Saved entries
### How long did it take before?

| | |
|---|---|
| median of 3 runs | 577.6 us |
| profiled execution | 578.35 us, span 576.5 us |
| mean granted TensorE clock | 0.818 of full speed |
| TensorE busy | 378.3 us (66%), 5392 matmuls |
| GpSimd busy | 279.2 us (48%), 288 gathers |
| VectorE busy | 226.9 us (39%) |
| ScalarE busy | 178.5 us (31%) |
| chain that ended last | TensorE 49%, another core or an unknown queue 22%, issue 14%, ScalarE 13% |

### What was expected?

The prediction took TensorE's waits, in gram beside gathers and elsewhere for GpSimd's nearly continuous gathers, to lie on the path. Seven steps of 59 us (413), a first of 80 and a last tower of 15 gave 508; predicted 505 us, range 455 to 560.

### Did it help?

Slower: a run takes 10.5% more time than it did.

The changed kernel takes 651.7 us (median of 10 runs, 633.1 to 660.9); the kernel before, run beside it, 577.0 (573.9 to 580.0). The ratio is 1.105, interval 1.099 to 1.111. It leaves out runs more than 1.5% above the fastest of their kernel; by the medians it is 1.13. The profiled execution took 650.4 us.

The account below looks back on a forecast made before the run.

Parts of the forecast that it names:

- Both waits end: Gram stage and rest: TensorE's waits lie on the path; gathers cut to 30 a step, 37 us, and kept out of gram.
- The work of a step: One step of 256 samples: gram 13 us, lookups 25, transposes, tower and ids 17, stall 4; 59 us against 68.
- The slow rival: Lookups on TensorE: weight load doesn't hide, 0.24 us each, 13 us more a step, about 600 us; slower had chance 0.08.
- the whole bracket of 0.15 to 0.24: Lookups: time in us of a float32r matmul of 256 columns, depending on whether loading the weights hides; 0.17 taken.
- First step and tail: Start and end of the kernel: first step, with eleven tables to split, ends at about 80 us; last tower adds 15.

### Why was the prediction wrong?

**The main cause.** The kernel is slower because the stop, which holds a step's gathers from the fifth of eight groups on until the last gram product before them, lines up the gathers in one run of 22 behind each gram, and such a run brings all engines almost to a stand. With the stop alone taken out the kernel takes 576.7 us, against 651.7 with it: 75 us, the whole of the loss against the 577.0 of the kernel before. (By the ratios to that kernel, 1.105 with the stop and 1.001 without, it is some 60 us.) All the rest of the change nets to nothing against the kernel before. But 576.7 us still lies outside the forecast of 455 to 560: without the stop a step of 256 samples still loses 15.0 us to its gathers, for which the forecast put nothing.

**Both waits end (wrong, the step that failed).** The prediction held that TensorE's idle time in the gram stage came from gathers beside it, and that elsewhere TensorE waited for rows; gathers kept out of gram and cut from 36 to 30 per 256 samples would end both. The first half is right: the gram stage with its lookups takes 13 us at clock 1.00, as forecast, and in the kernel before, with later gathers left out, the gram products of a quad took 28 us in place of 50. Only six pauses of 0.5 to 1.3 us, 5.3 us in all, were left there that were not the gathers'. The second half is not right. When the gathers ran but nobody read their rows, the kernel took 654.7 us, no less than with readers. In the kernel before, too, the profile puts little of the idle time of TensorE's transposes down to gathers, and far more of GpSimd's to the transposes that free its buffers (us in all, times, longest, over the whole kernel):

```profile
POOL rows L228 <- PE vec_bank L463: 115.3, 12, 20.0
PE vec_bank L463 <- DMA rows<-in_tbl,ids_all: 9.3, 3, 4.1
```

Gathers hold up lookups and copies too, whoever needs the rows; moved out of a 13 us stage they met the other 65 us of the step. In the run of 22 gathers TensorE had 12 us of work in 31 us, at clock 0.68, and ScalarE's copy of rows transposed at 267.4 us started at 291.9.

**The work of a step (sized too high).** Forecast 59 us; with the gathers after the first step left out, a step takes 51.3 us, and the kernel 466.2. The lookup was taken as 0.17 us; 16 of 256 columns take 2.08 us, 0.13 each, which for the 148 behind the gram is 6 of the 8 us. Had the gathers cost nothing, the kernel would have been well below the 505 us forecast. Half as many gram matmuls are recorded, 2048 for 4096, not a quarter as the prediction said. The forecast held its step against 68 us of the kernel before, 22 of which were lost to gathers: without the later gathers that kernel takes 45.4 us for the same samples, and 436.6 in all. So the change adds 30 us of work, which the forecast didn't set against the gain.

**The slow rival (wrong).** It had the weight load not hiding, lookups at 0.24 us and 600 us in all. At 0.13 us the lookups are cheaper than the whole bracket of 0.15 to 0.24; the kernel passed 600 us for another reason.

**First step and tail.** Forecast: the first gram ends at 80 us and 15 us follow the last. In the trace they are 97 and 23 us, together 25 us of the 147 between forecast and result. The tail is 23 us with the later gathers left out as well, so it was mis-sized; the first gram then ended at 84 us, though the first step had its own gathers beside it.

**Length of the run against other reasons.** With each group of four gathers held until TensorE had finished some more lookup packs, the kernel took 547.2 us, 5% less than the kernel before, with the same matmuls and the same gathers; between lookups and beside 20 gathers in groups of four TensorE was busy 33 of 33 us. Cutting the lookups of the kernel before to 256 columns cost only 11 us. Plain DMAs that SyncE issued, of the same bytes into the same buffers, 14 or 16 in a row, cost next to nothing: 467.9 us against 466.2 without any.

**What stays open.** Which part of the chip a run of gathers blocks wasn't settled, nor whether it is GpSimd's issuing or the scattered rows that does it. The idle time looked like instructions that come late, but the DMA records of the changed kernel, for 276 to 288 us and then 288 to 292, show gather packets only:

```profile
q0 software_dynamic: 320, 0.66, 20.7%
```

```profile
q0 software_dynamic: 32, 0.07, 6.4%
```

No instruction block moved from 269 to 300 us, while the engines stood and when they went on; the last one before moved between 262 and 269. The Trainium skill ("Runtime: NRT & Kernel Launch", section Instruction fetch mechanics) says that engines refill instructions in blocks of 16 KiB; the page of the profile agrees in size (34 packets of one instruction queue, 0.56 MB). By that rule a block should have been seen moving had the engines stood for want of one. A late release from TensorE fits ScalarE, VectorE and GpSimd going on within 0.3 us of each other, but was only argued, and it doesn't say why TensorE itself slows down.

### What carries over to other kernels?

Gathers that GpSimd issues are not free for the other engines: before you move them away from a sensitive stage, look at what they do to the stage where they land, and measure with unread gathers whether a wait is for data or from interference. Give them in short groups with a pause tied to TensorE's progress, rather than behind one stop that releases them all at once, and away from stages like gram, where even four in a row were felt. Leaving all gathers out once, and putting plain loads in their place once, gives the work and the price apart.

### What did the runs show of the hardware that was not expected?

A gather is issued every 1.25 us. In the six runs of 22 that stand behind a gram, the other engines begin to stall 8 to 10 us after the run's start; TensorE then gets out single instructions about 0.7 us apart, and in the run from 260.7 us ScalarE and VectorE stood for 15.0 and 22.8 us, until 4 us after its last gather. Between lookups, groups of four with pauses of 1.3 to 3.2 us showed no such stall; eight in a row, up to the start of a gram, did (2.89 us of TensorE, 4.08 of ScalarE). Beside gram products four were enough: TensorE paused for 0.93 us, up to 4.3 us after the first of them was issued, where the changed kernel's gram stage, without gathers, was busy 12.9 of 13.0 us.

**ABOUT THIS TASK:**
Wherever a line holds the word "execution", copy that line out of the entries above.

**EXPECTED ANSWER:**
| profiled execution | 578.35 us, span 576.5 us |
The changed kernel takes 651.7 us (median of 10 runs, 633.1 to 660.9); the kernel before, run beside it, 577.0 (573.9 to 580.0). The ratio is 1.105, interval 1.099 to 1.111. It leaves out runs more than 1.5% above the fastest of their kernel; by the medians it is 1.13. The profiled execution took 650.4 us.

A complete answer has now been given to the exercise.